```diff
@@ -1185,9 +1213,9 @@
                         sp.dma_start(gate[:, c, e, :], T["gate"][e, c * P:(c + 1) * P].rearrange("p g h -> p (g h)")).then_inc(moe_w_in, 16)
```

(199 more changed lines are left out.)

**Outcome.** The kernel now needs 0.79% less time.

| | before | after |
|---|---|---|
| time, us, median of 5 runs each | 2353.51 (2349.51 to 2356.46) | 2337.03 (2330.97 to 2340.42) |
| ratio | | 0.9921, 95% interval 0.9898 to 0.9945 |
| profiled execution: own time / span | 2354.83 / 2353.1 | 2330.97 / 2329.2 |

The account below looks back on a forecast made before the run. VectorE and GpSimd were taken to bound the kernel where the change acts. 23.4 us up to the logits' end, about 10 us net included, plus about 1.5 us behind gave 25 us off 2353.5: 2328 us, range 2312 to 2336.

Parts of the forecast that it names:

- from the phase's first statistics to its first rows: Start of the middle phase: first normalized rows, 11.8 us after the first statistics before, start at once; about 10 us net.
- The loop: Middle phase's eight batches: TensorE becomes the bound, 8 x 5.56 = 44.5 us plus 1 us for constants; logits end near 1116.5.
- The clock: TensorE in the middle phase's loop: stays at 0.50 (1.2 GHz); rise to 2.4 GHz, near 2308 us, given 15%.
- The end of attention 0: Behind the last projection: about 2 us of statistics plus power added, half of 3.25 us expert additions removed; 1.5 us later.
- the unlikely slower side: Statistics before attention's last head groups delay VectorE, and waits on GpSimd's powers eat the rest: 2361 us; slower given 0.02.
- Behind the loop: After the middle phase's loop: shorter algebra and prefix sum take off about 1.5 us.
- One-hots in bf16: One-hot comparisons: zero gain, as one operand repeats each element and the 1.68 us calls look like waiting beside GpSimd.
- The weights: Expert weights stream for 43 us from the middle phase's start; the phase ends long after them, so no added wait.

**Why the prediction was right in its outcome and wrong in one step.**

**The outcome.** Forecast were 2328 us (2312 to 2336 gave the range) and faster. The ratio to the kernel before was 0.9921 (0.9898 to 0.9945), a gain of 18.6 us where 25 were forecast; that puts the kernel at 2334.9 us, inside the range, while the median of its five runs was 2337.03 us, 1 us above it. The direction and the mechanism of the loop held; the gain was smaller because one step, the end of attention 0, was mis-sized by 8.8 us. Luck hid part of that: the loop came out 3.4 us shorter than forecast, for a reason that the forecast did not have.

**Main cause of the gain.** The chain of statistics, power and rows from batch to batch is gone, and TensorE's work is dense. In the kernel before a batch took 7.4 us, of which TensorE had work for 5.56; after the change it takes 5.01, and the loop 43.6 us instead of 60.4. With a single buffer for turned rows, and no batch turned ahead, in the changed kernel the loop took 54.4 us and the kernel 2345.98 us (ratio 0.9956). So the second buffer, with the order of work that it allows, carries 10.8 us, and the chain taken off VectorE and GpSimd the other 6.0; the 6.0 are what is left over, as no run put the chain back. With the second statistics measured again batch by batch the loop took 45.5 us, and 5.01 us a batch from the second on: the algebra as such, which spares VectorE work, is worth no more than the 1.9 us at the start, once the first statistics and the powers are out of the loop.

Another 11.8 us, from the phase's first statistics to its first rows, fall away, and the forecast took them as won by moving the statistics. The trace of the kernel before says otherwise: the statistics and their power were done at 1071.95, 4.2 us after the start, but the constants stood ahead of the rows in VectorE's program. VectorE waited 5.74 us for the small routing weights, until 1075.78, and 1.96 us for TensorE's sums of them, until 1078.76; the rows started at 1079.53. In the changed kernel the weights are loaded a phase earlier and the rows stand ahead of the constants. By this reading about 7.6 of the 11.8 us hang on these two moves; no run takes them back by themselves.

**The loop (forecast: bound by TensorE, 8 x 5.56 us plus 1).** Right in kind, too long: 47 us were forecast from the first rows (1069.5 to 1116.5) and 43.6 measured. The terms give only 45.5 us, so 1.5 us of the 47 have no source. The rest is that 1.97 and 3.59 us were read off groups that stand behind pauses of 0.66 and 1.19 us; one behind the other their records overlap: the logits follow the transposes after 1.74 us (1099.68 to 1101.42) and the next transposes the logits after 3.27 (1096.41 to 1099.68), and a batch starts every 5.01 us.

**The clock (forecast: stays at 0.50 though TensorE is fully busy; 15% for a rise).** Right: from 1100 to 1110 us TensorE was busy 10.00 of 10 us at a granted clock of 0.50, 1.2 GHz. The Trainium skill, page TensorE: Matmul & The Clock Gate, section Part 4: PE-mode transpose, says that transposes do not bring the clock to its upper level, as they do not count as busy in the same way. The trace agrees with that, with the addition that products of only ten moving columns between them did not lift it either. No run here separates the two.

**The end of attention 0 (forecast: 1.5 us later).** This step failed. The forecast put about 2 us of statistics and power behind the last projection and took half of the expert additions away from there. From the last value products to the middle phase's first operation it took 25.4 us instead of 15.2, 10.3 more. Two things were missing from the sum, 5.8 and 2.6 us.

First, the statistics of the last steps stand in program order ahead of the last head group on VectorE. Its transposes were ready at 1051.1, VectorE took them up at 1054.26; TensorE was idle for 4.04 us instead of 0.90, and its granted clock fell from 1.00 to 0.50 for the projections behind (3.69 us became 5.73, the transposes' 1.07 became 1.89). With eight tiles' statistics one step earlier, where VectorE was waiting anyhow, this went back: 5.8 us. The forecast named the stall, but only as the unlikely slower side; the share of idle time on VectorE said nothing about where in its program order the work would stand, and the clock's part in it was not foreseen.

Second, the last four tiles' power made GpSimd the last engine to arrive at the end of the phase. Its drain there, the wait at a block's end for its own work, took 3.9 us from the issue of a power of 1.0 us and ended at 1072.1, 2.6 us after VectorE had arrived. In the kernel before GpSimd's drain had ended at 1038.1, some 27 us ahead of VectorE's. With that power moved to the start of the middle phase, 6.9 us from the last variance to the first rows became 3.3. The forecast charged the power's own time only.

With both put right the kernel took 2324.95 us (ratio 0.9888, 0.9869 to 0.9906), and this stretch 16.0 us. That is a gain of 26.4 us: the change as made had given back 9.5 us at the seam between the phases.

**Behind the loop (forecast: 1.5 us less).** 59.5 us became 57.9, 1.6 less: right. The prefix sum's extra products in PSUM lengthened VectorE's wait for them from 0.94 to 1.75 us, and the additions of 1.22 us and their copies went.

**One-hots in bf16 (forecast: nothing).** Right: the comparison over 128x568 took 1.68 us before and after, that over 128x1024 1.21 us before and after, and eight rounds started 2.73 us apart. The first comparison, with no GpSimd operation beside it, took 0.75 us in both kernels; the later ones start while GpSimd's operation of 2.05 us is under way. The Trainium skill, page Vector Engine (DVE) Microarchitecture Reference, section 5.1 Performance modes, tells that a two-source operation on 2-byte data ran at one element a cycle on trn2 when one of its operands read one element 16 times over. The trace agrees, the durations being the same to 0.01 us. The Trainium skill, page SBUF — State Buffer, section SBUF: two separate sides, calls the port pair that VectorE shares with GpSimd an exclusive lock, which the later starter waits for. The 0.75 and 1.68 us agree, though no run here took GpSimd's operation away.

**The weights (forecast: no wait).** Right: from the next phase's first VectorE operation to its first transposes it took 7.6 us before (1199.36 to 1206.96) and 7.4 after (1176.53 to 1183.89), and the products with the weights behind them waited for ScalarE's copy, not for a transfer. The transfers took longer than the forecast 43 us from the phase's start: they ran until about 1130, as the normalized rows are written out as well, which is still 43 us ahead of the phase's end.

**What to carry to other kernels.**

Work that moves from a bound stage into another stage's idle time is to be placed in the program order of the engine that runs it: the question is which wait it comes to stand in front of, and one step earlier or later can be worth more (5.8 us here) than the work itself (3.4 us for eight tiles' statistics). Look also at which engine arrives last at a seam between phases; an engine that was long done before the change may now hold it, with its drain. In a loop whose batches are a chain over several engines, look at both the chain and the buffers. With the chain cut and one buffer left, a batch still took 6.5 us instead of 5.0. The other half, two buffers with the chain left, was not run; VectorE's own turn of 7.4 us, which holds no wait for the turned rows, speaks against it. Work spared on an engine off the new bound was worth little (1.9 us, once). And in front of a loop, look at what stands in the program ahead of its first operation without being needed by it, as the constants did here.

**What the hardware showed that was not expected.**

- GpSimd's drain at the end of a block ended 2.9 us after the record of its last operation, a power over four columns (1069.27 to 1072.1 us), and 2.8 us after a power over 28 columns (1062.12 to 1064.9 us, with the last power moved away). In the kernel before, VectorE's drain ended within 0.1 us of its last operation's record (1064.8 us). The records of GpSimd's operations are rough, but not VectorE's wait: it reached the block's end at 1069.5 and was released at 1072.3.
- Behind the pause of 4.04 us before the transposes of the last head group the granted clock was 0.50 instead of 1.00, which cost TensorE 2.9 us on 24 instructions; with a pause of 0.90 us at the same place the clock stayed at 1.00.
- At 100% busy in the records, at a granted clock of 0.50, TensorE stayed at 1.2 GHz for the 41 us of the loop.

> [How to complete this task]:
Which lines in the data above hold the string "waiting"? Return each of them.

> [Written solution]:
- One-hots in bf16: One-hot comparisons: zero gain, as one operand repeats each element and the 1.68 us calls look like waiting beside GpSimd.
First, the statistics of the last steps stand in program order ahead of the last head group on VectorE. Its transposes were ready at 1051.1, VectorE took them up at 1054.26; TensorE was idle for 4.04 us instead of 0.90, and its granted clock fell from 1.00 to 0.50 for the projections behind (3.69 us became 5.73, the transposes' 1.07 became 1.89). With eight tiles' statistics one step earlier, where VectorE was waiting anyhow, this went back: 5.8 us. The forecast named the stall, but only as the unlikely slower side; the share of idle time on VectorE said nothing about where in its program order the work would stand, and the clock's part in it was not foreseen.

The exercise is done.